How I learned to stop worrying and love the Easter Vacation

MORWENNA JONES wants you to quit your complaining and embrace the Easter Vacation for all its flaws.


Two weeks away from Cambridge and deleting any form of social media account is becoming oh-so tempting.  Instagram has become a billboard of handwritten notes and piles of books, Twitter is dominated by revision tweets that prove that yes, you do go mad if you don’t see sunlight, and Facebook is still haunted by the ghost of #nomakeupselfies taken in early-morning library sessions.

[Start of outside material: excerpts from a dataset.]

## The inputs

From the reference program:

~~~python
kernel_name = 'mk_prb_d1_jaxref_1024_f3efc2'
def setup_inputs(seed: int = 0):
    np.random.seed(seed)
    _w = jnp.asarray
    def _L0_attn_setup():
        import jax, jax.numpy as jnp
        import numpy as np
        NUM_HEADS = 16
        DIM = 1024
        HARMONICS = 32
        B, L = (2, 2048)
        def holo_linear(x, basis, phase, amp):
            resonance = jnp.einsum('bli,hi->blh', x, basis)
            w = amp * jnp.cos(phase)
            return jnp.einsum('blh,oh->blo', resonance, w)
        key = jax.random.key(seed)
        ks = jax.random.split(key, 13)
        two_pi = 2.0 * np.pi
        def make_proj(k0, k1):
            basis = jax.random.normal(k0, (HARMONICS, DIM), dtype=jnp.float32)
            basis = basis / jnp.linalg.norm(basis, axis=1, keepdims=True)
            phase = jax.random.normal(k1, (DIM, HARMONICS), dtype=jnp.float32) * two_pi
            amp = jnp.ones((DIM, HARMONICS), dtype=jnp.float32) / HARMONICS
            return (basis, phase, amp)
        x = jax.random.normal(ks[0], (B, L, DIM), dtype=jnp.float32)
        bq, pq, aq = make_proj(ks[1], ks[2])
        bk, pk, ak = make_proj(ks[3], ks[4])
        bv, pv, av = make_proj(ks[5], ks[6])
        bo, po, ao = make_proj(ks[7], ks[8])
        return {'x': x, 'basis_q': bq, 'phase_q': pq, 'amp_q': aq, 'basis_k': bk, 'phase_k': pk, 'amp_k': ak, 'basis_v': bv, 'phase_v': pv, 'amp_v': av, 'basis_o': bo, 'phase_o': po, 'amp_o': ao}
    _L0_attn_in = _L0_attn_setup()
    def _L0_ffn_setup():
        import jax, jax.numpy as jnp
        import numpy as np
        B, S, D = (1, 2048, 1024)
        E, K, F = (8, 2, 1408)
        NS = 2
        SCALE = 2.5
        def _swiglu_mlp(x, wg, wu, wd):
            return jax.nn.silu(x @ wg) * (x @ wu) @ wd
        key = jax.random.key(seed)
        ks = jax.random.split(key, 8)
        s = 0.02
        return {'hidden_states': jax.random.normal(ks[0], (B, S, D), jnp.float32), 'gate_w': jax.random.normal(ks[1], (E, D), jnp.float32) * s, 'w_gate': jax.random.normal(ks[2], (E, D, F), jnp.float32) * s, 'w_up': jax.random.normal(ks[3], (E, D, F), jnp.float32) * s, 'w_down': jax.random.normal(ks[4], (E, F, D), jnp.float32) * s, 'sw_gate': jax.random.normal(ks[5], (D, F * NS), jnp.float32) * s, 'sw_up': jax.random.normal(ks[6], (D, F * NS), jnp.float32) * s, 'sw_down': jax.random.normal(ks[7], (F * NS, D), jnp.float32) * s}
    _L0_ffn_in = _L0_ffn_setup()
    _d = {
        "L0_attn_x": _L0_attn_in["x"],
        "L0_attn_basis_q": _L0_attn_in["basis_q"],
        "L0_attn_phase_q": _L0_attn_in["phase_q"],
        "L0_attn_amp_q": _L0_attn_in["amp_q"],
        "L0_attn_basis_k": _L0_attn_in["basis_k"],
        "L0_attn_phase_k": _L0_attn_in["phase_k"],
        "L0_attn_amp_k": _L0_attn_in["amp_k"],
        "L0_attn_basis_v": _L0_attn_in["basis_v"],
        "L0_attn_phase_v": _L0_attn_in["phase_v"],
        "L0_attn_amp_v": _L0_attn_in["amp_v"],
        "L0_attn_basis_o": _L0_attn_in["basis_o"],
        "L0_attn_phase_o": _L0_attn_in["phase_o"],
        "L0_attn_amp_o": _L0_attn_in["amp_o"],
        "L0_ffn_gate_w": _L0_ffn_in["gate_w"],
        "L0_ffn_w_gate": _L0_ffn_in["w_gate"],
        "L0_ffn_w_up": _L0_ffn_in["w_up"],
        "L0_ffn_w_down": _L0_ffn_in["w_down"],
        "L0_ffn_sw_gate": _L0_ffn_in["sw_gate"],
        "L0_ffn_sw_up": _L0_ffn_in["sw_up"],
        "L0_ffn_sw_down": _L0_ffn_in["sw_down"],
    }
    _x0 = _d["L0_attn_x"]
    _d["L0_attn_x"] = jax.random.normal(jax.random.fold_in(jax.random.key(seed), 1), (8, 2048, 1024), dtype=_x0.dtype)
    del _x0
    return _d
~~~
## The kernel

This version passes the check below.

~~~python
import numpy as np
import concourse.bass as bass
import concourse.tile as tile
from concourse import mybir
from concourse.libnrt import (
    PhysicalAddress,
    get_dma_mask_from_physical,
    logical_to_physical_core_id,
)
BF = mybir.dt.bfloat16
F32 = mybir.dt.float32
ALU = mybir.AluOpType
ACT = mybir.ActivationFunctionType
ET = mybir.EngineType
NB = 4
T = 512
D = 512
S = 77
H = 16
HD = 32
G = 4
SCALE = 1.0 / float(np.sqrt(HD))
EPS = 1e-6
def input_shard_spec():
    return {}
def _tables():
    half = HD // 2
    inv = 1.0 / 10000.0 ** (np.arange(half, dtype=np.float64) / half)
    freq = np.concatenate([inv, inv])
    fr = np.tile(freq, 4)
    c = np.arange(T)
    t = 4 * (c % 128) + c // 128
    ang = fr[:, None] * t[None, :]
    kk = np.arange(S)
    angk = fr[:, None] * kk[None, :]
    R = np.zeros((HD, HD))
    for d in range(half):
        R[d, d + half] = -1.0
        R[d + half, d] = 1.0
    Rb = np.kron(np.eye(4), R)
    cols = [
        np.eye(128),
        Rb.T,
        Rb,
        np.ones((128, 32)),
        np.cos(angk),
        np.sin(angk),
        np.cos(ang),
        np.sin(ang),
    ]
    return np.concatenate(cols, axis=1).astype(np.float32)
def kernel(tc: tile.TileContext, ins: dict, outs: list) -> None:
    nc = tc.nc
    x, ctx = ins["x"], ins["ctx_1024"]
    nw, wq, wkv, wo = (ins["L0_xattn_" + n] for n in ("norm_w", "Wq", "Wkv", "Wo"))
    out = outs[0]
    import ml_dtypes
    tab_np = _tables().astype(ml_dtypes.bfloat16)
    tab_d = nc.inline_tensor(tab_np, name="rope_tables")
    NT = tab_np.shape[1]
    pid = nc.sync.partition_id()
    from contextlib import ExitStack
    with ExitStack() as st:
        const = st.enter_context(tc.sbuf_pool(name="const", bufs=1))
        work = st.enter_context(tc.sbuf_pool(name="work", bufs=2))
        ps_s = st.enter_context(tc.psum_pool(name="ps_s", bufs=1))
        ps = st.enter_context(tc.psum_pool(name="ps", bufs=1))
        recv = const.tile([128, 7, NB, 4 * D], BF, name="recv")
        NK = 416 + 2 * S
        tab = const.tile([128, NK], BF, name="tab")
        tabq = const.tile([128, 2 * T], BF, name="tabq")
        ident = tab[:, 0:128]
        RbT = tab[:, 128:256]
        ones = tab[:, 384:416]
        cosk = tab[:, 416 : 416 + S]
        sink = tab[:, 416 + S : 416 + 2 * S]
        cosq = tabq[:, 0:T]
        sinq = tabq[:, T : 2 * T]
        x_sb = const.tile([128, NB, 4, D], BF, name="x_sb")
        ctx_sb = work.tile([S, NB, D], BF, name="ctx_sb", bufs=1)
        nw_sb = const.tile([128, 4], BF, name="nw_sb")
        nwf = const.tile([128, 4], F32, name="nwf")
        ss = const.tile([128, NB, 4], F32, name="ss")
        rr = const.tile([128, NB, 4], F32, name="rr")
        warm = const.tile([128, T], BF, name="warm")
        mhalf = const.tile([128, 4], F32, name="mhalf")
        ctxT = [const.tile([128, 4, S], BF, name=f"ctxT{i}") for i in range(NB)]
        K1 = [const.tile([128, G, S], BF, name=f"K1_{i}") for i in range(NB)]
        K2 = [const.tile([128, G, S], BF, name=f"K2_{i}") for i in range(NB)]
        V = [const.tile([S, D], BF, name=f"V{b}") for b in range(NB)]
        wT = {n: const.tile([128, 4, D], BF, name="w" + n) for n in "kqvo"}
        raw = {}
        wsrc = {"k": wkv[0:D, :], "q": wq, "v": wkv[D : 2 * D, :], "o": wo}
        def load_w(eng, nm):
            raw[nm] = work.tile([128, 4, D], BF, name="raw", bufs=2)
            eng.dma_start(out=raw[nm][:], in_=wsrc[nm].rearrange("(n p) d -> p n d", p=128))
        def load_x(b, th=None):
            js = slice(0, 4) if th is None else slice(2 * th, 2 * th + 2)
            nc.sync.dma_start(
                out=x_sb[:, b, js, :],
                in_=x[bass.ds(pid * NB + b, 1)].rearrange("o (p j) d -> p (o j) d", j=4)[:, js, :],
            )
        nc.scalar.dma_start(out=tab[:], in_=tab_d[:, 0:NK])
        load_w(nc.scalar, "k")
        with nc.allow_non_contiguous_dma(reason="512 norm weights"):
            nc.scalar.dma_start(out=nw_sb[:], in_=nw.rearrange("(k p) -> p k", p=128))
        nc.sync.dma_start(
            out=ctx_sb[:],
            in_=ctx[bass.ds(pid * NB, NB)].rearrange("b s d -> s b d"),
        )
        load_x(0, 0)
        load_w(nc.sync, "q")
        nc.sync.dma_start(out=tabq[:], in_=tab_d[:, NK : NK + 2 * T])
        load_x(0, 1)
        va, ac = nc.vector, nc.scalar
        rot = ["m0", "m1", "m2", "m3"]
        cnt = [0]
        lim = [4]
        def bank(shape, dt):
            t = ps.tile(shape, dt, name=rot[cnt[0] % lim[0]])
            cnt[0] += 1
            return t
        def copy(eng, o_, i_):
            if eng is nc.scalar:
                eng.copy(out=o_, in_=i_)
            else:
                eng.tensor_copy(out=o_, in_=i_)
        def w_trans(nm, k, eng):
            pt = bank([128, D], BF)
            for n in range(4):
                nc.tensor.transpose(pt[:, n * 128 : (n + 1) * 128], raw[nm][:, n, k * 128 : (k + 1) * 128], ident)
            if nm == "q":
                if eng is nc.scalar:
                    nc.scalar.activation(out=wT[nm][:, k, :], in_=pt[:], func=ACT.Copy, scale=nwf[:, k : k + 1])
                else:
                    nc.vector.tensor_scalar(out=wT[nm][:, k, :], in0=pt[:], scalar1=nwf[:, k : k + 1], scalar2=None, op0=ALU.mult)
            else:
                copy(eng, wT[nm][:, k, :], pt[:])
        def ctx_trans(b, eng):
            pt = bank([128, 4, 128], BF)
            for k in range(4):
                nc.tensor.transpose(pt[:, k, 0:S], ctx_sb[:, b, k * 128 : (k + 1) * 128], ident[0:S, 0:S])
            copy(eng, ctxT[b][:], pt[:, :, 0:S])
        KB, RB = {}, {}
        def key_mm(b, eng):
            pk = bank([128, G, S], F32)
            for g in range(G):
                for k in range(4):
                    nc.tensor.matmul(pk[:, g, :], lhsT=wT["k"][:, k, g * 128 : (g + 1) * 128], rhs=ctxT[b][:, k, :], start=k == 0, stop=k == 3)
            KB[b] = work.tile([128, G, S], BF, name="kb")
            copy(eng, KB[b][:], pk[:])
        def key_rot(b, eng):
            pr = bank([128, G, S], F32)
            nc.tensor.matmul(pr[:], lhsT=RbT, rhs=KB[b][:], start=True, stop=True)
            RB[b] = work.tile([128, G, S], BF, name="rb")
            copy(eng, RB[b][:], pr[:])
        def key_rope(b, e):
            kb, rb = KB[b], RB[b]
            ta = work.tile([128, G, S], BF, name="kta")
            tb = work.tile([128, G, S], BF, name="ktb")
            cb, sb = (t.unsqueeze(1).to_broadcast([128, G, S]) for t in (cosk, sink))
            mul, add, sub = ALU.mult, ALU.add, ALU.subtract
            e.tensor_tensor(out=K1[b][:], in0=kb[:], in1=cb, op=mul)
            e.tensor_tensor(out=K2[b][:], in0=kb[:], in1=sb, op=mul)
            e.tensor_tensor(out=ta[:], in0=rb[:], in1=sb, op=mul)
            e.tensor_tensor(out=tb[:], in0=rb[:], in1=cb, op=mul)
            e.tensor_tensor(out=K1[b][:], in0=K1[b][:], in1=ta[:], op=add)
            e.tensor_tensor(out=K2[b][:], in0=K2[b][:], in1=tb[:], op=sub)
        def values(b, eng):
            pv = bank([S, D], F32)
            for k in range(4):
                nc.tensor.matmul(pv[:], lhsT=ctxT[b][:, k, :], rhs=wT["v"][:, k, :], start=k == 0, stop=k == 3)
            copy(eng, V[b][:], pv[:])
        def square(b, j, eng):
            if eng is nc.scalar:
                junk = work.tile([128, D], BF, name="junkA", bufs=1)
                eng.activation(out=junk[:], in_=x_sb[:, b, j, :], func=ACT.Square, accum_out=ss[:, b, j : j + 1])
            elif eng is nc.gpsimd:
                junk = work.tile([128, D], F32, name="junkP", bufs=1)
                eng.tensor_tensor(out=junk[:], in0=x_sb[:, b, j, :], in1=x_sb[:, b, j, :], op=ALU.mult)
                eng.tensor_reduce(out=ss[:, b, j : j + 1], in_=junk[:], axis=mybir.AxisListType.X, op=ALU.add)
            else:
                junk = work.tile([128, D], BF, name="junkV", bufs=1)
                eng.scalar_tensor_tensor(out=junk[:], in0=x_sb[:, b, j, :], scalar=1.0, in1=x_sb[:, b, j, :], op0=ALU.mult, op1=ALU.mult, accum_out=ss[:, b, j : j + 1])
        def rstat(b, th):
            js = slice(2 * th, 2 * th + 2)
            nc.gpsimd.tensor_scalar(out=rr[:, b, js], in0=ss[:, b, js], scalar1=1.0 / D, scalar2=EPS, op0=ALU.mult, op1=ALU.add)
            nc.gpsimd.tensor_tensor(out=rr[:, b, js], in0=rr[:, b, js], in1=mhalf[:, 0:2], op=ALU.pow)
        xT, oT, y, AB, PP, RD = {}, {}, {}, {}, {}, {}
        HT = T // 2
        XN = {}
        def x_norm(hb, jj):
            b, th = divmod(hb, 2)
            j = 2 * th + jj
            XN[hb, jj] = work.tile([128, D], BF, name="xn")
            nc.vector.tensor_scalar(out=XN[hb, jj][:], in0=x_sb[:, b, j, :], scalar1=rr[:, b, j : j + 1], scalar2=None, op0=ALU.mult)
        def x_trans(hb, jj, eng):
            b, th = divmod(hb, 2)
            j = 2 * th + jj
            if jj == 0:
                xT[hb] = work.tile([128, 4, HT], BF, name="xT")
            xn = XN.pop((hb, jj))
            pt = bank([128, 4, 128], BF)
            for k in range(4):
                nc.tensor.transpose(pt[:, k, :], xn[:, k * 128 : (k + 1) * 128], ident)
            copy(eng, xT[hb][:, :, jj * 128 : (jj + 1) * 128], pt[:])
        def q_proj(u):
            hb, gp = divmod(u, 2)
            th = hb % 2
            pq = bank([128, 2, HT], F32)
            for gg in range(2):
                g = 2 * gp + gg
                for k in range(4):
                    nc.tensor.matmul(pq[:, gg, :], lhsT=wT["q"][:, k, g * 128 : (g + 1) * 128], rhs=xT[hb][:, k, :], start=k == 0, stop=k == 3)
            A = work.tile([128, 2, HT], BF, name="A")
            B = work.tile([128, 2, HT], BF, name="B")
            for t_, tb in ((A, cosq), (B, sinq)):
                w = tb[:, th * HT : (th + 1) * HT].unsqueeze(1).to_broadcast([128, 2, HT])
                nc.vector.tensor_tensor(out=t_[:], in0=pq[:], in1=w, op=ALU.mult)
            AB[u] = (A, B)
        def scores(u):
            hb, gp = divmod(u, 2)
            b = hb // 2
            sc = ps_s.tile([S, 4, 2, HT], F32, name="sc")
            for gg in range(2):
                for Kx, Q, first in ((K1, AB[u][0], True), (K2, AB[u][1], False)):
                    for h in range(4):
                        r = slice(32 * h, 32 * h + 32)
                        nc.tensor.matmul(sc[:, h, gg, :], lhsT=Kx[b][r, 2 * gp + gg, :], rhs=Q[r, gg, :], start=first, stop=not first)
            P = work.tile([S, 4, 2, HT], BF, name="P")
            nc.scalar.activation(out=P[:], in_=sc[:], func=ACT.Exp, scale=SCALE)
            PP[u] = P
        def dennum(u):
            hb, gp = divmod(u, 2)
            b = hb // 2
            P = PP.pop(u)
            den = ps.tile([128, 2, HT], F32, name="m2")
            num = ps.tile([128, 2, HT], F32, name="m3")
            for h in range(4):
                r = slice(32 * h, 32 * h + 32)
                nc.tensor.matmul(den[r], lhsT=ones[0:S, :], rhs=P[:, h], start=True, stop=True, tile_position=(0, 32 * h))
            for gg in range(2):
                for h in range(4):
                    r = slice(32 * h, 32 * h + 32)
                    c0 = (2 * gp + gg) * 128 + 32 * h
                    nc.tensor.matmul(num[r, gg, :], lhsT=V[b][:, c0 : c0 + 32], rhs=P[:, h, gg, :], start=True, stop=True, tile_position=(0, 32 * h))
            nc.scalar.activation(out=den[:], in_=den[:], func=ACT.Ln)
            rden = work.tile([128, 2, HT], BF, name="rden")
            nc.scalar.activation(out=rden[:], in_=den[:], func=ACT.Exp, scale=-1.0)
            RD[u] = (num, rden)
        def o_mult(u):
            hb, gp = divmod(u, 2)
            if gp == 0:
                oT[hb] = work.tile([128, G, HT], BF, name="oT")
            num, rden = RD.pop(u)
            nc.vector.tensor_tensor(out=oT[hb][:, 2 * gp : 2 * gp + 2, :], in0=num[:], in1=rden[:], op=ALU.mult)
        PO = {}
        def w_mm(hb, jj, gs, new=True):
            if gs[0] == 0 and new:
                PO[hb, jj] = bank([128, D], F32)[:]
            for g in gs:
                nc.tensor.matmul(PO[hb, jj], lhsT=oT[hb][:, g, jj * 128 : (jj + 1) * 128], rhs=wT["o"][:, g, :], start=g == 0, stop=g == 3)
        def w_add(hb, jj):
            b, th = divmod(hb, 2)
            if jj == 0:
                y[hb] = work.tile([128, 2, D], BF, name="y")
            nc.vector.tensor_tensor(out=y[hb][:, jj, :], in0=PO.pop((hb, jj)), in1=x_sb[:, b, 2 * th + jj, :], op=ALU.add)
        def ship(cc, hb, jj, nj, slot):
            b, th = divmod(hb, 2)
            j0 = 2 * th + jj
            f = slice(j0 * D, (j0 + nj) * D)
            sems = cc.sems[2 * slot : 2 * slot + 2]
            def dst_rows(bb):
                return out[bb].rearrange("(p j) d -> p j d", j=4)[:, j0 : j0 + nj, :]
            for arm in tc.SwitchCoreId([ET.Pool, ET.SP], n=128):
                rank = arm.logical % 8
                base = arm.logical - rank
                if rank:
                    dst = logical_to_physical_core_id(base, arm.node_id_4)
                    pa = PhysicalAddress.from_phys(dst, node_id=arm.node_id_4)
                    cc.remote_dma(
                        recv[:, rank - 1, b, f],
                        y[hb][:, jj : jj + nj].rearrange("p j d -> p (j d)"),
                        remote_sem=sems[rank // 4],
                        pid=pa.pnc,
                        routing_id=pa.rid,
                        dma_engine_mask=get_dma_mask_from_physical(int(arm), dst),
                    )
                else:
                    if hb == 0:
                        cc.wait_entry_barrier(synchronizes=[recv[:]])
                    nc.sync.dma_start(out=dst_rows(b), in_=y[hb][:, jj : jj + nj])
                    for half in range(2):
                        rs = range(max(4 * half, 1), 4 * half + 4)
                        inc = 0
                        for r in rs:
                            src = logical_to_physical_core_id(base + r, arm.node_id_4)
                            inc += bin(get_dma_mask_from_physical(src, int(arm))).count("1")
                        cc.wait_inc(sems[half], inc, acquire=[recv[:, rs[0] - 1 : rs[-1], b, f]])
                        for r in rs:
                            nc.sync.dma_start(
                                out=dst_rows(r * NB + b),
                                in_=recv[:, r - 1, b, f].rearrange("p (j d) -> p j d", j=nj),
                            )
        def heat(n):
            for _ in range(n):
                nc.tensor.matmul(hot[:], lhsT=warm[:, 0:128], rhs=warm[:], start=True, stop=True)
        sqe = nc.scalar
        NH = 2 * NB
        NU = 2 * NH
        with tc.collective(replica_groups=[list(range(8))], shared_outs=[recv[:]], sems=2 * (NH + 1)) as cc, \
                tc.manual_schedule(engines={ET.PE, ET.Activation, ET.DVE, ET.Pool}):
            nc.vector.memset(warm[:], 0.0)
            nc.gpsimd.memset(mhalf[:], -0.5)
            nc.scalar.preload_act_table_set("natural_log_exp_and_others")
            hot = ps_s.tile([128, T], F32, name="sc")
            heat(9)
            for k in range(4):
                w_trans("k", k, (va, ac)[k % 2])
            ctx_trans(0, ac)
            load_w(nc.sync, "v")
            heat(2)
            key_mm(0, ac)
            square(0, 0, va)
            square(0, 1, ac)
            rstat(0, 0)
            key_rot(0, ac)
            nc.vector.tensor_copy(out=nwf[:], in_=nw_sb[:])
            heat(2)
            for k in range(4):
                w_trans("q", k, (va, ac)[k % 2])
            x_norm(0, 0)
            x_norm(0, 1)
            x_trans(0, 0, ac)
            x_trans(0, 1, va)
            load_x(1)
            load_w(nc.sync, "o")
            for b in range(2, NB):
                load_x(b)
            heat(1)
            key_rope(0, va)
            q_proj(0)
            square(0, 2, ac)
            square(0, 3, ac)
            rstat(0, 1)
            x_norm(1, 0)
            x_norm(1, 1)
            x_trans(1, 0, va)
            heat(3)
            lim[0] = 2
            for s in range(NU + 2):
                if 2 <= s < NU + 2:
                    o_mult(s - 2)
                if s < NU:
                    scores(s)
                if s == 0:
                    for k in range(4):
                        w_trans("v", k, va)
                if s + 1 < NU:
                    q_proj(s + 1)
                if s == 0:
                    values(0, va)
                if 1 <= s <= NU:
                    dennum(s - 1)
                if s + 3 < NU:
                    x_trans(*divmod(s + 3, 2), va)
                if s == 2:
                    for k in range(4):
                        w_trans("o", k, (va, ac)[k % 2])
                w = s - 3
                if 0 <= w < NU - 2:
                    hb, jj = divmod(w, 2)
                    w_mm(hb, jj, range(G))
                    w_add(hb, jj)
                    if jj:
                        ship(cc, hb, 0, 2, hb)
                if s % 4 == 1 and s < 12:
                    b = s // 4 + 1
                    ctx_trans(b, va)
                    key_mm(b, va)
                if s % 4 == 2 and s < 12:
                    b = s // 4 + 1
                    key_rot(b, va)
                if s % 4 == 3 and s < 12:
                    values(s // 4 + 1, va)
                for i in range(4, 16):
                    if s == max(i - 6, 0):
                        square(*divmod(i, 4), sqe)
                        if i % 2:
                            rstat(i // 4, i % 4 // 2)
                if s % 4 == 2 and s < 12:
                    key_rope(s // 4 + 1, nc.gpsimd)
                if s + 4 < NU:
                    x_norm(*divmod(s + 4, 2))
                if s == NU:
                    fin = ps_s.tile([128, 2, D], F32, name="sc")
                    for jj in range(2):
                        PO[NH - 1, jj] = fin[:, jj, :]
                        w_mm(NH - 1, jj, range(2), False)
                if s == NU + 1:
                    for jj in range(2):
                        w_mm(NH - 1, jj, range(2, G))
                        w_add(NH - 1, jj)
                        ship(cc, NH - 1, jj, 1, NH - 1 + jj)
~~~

These pretentious tweets, snaps and status updates are concrete truth that the Easter Vac is well and truly underway, and everyone, apart from yours truly, appears to be making headway into the snowdrifts of work we’ve accumulated over the past year.  Sitting beneath mountains of work, the Easter vac looks like a  torturous way of delaying the inevitable exams looming over us, and making the ray of hope that is May Week appear like a mirage on a non-existent horizon.

#nomakeupselfie in the library: the most self righteous thing ever?

But, and it’s a ‘but’ that even Beyoncé would approve of, settle into the humdrum routine of feeling inadequate compared to all of your friends and the Easter vac really isn’t all that bad.  Just compare it to Christmas or summer.

The Christmas vac is cold, grey and swamped in darkness for twenty-three hours of the day.  During November, most home-towns sprout Christmas lights and pine-trees in inconceivable places so that by the time you return home, you can’t possibly remember the place before you, now disguised beneath wreaths of holly, trails of tinsel and more fake snowflakes than a primary school classroom.  Of course, the holiday is momentarily redeemed by the shining beacon that is Christmas when you stir out of your post-Michaelmas hibernation, open presents and stuff yourself with food, but otherwise, you spend the rest of the time exhausted and debating whether or not you could tolerate your friends even for a few hours after eight-weeks of feeling unable to avoid them.

Summer isn’t much better.  Going to Cambridge, you didn’t expect to feel as if your employment prospects have barely progressed from the summer when you were three years old and wanted to be a princess (Harry, I’m still waiting for you to dump Cressie).  But come June, and all of a sudden, fellow students you’d previously put in the box marked “definitely-going-to-be-unemployed” are interning for proper companies and earning proper money.

My grad scheme of choice.

Easter is great.  It’s practically free from annoying interns and safe from the irritating Hallmark-happiness that pervades Christmas.  It’s not (that) cold, and if you’re lucky, as we have been this holiday, you even get a bit of sunshine.  By now, chances are, you’ve managed to adapt to real life hours and have recovered from your post-term ennui.  Fresh-faced and bushy-tailed, or just slightly-less-exhausted-than-your-Cambridge-zombie-state, you can now take advantage of some of the wonderful things Easter has to offer.

The first of these is obviously everyone’s favourite…rowing.  Tomorrow, the men’s Blues and Goldie take on Oxford on the Tideway in the 160th Boat Race.  Expect Jack Wills-clad teenage girls and Oxbridge alike to line the Thames, cheering on their University’s crews to victory.

Yeh, this is as good as it is going to get. Sorry.

There’s also another lesser-known Oxbridge tradition.  While the men’s crews storm to victory on the Thames, Cambridge’s more bestial competitor will be looking to leave Oxford behind in this year’s “Goat Race”.  Raising money for Spitalfields Farm, this will be the race’s fifth year.  Currently, all sources suggest that Cambridge has definitely ‘goat’ this.

Finally, if Oxbridge competition just isn’t your thing and you’re stuck suffocating in some forgotten Cambridge library, the Easter vac is the perfect opportunity to enjoy Cambridge while the rest of us annoying students have buggered off home.  Make the most of the student-free river by getting out of the library and having a punt race, or take your revision away from the library for a day and sit in one of Cambridge’s many cafés, safe in the knowledge that you’re not going to be disturbed by some minor acquaintance.

So whatever floats your boat (or goat), try to enjoy the holiday, and if you get really desperate, just write for the Tab.